Sind Längstsitze zur Benutzung in Fahrzeugen noch erlaubt?

  • Hallo Jungs,
    Ich hätte da mal ne Frage zur Benutzung von Längstsitzen in Fahrzeugen.
    Die gibt es ja hinten in vielen Fahrzeugen wie Land Rover, Munga, G Modellen usw.
    Darf man die im öffentlichen Strassenverkehr noch nutzen oder ist das untersagt ?
    Grüsse
    Chris

  • Also bei mir hat der TÜV den Puch als 8 Sitzer eingetragen mit dem Hinweis "davon 6 Notsitze quer zur Fahrtrichtung". Benutze das aber sowieso nur mal ab und zu im Jagdrevier um einen Jagdfreund an der Kanzel abzusetzen. Ob das im öffentlichen Straßenverkehr erlaubt ist....keine Ahnung.
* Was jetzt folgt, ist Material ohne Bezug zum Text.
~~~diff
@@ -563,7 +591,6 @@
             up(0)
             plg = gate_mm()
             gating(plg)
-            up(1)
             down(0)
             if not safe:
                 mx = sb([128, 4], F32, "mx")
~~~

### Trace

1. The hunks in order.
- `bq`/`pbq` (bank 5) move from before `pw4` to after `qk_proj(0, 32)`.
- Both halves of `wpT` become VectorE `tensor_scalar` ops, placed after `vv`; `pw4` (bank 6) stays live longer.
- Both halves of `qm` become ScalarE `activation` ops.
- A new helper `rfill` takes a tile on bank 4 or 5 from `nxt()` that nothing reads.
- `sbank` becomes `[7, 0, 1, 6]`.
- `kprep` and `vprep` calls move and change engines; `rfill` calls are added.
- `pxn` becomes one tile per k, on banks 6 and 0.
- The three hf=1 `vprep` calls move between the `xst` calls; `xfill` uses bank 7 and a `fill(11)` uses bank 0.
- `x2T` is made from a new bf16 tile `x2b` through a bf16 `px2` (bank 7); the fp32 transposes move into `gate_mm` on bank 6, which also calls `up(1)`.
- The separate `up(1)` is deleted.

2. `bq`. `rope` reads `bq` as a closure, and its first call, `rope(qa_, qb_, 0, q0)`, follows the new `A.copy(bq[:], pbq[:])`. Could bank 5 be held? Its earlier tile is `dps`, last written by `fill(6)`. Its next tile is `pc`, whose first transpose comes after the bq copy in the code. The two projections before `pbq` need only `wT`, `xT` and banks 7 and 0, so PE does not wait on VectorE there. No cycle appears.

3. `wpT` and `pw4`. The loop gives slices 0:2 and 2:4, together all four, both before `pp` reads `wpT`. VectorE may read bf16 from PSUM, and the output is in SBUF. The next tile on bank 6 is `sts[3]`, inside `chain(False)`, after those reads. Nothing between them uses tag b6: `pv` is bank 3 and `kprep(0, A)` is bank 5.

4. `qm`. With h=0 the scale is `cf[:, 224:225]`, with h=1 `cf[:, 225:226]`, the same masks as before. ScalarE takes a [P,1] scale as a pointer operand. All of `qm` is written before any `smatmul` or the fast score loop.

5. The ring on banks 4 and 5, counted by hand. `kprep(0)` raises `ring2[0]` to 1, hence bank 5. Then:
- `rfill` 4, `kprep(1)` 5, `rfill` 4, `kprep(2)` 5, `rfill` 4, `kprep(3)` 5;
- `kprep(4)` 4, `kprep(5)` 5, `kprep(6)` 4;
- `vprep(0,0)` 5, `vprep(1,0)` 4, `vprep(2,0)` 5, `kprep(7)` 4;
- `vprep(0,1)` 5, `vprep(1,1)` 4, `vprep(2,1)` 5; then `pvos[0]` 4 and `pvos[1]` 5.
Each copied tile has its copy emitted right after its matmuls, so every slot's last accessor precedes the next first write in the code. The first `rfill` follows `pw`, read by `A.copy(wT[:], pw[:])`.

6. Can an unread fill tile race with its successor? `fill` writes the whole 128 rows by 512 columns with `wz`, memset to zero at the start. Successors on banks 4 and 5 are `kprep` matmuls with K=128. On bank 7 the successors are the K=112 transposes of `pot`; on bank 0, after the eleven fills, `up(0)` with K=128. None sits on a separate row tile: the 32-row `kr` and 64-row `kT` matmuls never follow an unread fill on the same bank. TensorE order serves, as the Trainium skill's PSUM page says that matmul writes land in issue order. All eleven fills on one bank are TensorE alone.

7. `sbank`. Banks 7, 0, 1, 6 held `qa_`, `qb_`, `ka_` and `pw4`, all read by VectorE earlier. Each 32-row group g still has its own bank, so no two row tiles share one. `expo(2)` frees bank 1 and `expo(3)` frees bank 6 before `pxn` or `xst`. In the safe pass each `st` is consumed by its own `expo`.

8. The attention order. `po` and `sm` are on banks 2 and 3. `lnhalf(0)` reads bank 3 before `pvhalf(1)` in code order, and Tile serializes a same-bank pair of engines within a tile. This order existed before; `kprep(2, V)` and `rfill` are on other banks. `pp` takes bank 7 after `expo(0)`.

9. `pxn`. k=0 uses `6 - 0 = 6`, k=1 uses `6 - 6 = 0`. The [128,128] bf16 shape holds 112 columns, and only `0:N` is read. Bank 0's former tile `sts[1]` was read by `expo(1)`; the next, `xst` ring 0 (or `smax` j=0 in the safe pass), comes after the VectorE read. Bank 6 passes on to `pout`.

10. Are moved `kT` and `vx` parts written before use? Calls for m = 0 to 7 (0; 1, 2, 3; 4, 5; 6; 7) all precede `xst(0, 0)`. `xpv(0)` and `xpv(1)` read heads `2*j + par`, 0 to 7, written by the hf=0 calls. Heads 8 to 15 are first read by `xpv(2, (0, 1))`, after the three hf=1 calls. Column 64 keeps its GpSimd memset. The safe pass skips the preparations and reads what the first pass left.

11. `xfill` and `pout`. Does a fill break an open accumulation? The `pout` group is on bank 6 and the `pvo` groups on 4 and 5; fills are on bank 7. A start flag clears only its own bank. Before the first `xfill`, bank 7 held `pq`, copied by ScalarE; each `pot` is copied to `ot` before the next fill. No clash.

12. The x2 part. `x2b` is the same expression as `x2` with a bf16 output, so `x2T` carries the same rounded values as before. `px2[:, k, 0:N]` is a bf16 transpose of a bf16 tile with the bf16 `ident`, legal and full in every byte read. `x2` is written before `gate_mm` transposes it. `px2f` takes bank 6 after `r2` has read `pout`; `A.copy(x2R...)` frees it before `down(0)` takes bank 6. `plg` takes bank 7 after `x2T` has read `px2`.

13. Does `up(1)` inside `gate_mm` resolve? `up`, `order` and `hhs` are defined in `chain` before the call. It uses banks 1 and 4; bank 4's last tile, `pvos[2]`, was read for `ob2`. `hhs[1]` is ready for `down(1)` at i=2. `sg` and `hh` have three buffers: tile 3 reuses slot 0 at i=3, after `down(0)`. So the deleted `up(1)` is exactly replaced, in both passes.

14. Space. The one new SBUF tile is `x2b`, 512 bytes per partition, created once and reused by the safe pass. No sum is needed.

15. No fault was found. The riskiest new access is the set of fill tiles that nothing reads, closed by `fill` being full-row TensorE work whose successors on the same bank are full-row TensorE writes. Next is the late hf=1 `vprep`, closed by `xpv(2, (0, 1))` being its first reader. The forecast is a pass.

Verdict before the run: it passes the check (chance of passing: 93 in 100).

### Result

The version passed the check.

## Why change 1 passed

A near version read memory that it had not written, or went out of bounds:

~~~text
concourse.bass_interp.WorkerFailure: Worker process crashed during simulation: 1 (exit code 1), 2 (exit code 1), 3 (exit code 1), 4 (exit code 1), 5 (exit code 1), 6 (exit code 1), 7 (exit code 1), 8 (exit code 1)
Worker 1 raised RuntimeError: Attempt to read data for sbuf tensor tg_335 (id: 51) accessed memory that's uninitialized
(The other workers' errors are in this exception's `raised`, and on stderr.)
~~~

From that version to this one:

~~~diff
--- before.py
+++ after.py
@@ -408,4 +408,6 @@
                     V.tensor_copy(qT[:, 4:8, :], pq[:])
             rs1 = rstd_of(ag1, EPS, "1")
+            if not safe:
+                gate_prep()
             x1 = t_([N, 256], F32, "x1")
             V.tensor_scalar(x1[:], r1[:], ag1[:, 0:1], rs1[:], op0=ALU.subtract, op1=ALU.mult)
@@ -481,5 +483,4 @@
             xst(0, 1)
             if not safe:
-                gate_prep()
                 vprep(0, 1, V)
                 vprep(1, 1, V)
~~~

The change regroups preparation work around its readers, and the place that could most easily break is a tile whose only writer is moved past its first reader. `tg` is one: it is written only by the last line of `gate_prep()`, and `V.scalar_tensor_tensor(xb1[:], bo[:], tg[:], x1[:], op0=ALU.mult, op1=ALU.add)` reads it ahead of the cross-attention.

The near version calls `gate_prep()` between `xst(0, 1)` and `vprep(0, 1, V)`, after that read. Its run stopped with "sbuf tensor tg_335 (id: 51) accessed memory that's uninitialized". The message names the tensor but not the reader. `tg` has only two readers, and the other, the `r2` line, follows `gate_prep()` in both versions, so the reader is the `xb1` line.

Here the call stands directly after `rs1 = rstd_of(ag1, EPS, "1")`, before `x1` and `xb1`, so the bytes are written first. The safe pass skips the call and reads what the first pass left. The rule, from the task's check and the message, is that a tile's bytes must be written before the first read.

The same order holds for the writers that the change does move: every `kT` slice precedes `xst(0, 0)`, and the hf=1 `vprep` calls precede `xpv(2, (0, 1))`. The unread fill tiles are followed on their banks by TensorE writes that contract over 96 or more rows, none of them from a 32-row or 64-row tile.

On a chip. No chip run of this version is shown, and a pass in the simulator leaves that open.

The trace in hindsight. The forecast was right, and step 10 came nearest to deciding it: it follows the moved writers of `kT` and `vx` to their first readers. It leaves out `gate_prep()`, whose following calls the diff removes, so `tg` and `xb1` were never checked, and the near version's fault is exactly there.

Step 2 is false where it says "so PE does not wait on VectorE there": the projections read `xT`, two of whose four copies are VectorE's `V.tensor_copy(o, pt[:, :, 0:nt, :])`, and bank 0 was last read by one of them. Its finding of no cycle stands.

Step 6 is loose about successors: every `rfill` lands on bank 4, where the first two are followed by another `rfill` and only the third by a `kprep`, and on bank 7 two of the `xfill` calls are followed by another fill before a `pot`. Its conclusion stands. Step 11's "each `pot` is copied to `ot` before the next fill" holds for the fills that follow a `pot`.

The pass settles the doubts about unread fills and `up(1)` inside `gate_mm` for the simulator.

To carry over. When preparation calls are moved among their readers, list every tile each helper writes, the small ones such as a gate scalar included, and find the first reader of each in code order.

Da wissen doch unsere Rechtsexperten hier bestimmt Bescheid hmmm

  • ..nicht bei allen genannten Fahrzeugen gibt es dieses schutzgitter. Teilweise Sind hinten ja einfach nur zwei zweiersitzbänke zum runterklappen auf den kotflügeln. Klar ist dies deutlich gefährlicher da hast du recht. Nur ist es dennoch erlaubt ? Ist interesant in zu wissen ob nen Fahrzeug nun nur nen einfacher zweisitzer ist oder ob man die Sorte hinten auch offiziell nutzen darf.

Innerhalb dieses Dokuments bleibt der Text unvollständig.